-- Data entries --
----

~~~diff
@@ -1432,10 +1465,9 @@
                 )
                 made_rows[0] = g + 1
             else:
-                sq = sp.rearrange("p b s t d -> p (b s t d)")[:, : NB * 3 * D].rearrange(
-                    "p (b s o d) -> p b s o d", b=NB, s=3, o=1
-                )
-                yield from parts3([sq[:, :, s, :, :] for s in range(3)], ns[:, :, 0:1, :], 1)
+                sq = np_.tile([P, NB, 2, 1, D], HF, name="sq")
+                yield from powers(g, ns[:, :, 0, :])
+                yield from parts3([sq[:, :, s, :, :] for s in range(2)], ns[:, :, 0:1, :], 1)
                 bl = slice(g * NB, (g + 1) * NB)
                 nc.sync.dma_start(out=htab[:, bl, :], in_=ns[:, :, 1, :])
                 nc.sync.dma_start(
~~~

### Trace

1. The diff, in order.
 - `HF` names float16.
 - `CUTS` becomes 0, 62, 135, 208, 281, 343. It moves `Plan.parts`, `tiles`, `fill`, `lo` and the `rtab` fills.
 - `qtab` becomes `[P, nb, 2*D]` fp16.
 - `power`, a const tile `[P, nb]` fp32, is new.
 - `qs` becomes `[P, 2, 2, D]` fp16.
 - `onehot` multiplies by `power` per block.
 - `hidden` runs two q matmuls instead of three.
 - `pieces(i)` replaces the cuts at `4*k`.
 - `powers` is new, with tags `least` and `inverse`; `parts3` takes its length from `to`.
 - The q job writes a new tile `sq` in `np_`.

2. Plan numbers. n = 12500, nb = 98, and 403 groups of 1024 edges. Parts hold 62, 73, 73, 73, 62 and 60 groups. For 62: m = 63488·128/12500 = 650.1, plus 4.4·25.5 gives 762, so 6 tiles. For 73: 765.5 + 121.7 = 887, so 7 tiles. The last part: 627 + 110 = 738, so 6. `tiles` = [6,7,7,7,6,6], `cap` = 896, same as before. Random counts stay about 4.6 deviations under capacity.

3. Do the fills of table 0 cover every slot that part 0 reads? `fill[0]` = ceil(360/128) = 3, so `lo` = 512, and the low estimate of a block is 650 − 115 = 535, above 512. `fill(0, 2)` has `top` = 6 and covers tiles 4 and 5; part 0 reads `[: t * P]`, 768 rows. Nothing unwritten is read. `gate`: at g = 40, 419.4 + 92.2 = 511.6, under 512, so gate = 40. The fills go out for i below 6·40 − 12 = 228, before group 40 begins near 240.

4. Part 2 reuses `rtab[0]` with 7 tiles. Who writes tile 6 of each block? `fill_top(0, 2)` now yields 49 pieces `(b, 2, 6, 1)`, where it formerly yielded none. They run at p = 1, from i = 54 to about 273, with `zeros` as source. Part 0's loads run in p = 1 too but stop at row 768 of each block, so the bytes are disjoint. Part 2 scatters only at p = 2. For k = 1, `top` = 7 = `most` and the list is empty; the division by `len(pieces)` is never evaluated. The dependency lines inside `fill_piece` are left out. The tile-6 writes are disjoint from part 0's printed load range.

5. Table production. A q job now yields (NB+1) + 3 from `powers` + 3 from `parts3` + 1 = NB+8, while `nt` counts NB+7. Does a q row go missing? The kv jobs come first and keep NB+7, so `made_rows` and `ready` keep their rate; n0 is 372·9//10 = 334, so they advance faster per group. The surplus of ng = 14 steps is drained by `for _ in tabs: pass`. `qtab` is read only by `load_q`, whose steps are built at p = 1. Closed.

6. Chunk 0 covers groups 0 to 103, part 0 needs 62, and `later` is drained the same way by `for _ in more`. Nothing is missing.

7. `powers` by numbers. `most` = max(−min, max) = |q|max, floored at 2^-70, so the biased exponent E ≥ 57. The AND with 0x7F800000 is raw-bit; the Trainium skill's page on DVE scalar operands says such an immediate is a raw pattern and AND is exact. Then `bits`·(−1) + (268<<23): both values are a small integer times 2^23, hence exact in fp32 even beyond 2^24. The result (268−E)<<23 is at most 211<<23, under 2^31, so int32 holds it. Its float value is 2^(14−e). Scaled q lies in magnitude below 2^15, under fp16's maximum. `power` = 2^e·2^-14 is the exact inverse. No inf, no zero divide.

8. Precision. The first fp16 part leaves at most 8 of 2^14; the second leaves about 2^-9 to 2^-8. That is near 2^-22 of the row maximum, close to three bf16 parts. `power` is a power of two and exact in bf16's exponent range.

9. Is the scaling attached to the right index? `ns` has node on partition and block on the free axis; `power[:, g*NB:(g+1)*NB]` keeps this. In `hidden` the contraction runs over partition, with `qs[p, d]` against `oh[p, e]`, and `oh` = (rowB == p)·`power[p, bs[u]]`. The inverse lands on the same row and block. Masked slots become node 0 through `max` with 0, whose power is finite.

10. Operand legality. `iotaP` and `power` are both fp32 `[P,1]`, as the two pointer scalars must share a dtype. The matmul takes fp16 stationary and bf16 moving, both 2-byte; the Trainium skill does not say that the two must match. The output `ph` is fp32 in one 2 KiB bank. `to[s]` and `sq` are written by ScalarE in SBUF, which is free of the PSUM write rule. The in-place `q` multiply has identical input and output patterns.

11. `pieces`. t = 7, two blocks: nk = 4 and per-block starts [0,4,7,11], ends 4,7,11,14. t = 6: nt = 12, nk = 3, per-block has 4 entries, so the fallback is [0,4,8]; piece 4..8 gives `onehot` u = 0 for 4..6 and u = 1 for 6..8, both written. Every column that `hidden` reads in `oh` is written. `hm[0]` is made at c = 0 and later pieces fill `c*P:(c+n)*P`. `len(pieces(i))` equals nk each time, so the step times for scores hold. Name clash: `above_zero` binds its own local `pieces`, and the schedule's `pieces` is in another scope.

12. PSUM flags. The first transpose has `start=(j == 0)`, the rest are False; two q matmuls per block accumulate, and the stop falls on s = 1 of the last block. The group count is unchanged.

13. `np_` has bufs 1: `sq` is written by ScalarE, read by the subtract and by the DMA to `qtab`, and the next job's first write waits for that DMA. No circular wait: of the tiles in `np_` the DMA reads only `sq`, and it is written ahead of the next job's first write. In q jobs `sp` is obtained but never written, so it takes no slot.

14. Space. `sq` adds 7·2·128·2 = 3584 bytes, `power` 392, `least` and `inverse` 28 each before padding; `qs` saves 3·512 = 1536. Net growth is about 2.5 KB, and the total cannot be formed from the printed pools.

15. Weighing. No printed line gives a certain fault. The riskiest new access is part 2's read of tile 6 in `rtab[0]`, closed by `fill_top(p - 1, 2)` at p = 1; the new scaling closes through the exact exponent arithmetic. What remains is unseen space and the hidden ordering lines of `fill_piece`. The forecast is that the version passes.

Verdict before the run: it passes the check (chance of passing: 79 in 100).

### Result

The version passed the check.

----

-- DIRECTIONS FOR THIS TASK --
What is the number of lines in the data that contain "same"? Write that number and nothing else.

-- RESULT --
3